46 depths

Zooming along at around a kilometre an hour would have made the transport a bad choice, but after an initial crawl we noticed a perceptible increase in speed that became an ear-splitting rush pressing us to the ceiling, a high-pitched shriek drowning out even Link-conducted conversation. Unable to cover our ears, all we could do was grimace and switch to text speech.

[p] No-one has tried our airlock since it was unjammed, so it looks like our feed didn’t show whatever you saw. Did you make out any details?

[p] I could only see a shape that briefly blocked the line of light from inside the airlock, and then that line disappeared, so I knew the door had closed.

[p] I also saw the movement, but no detail.

[p] Rounded at the top. Legs that dangled. Silvery.

[p] An insectoid species? Or—could be a maintenance droid. That would make sense. Though clearly no-one has maintained this transport in far too long.

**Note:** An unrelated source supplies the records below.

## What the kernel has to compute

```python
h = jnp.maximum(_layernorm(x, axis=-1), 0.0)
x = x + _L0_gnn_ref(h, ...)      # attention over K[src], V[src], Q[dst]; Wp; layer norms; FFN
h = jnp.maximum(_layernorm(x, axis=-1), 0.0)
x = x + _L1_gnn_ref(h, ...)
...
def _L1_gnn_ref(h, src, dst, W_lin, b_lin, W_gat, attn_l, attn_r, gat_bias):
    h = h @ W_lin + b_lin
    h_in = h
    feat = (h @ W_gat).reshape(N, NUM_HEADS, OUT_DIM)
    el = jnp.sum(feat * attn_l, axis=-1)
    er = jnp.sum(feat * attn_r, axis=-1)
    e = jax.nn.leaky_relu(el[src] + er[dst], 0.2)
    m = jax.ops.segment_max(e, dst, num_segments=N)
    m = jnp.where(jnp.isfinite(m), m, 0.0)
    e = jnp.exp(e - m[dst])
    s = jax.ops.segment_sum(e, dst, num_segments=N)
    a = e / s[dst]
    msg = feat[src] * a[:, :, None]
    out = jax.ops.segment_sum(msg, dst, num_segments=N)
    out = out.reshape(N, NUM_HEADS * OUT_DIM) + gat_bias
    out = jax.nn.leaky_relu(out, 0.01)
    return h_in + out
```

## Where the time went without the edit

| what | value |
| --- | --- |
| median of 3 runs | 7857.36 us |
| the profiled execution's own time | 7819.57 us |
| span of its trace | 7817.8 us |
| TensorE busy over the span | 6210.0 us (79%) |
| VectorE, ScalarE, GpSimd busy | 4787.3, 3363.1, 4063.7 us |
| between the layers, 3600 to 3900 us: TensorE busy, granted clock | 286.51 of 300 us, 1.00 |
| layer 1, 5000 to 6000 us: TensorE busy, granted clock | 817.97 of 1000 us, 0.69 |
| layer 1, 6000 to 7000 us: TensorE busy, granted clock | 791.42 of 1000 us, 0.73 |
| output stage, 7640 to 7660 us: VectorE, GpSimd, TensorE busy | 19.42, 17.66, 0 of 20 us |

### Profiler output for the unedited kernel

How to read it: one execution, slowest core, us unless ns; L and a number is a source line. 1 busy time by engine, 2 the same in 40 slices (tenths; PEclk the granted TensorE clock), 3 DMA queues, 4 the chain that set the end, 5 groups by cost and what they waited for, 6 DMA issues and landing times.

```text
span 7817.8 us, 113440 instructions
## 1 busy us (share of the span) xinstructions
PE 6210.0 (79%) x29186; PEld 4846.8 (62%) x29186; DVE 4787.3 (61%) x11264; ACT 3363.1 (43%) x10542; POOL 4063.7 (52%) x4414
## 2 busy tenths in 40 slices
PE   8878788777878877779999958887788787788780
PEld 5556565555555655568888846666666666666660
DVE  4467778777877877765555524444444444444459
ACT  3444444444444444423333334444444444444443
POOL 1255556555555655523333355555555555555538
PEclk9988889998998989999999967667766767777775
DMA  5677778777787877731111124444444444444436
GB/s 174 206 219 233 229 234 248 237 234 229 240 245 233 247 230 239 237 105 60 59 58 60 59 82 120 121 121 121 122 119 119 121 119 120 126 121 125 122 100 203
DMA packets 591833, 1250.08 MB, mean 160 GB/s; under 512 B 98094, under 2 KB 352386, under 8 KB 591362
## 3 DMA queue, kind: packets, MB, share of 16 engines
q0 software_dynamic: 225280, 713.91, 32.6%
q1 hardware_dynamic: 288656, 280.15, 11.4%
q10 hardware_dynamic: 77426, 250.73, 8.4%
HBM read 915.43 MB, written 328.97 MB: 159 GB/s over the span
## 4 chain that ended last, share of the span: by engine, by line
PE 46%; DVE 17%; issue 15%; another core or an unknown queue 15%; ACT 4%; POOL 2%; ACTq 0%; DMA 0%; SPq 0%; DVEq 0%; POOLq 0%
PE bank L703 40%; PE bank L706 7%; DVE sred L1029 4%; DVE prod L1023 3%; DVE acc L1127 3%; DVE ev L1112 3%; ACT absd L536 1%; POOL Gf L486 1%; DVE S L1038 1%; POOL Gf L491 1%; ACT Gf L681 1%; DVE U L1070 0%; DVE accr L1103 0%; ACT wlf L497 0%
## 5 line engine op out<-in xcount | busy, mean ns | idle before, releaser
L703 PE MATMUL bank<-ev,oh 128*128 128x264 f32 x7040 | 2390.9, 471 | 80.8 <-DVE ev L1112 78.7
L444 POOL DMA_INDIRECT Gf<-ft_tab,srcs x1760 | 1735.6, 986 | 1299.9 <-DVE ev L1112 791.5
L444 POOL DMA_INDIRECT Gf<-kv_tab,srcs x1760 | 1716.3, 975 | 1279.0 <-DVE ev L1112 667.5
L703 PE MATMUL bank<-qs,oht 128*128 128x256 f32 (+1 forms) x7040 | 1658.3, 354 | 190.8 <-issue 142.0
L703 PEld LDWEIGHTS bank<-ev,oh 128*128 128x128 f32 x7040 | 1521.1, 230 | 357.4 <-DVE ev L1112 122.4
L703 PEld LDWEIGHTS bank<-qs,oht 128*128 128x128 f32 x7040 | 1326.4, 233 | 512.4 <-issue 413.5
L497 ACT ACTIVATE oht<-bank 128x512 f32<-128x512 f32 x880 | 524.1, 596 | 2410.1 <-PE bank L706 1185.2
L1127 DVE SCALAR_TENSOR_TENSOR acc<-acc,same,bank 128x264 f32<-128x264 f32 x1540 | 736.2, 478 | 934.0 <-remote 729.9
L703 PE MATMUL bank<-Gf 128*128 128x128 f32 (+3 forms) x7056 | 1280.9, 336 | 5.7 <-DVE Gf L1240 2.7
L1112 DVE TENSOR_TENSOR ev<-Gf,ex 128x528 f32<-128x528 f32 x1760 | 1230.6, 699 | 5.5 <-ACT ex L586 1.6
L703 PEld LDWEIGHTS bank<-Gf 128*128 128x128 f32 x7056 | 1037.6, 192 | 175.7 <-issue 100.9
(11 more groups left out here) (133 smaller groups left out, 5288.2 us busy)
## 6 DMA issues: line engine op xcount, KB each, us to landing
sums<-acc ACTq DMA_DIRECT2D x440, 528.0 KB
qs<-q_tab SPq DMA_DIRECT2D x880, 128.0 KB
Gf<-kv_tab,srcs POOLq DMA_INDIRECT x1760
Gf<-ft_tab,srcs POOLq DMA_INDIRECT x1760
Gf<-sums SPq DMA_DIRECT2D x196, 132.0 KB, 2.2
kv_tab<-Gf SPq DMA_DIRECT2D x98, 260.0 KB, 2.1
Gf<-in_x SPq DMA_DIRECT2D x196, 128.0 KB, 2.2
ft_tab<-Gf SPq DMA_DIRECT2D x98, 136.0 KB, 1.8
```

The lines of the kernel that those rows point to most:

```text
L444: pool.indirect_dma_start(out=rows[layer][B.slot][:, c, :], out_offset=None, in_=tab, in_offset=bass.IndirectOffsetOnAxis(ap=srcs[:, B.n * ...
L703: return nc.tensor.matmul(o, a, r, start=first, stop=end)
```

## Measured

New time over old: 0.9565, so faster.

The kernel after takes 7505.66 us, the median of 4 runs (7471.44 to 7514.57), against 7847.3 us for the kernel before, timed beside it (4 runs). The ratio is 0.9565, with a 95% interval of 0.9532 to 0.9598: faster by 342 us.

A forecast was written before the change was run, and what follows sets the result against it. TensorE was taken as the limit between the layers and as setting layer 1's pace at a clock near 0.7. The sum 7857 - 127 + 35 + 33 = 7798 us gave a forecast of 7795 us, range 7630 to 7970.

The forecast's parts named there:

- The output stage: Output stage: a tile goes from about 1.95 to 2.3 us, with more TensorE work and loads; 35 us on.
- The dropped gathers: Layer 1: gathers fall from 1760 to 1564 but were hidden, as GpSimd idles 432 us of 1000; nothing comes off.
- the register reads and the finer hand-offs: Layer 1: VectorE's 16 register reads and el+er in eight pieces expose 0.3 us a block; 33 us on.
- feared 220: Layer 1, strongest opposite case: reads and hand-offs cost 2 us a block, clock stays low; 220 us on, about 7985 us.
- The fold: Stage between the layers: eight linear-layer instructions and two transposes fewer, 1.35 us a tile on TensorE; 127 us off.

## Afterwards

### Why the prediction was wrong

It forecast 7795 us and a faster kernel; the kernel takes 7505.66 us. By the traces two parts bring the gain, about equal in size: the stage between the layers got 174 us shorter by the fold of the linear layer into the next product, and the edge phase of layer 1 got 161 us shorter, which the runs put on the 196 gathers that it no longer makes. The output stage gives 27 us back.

[p] If it does jam, and stops abruptly, are we going to go splat?

[p] I don’t think the acceleration is as strong as it feels. But perhaps we might all erect personal shields? We’ll bounce off each other madly if it does stop sharp, but there’s precious little padding in this thing.

We cautiously shielded, opting to leave our sleds on the outside, and—after some indecision—telling our Renba to sit on our shoulders.

[p] I used to think I wanted to trail blaze, but it seems to come with a permanent knot in my stomach.

[p] But a nice jolt in the veins too, hey?

[p] I guess.

[[The dread makes success all the better.]]

"Are you enjoying yourself, Dio? Um, Ydionessel? Is it different when you set this stuff up, rather than have a personal Bio?"

[[It’s a very different satisfaction to design a Challenge well rather than winning someone else’s. Still fun, less boasting rights.]]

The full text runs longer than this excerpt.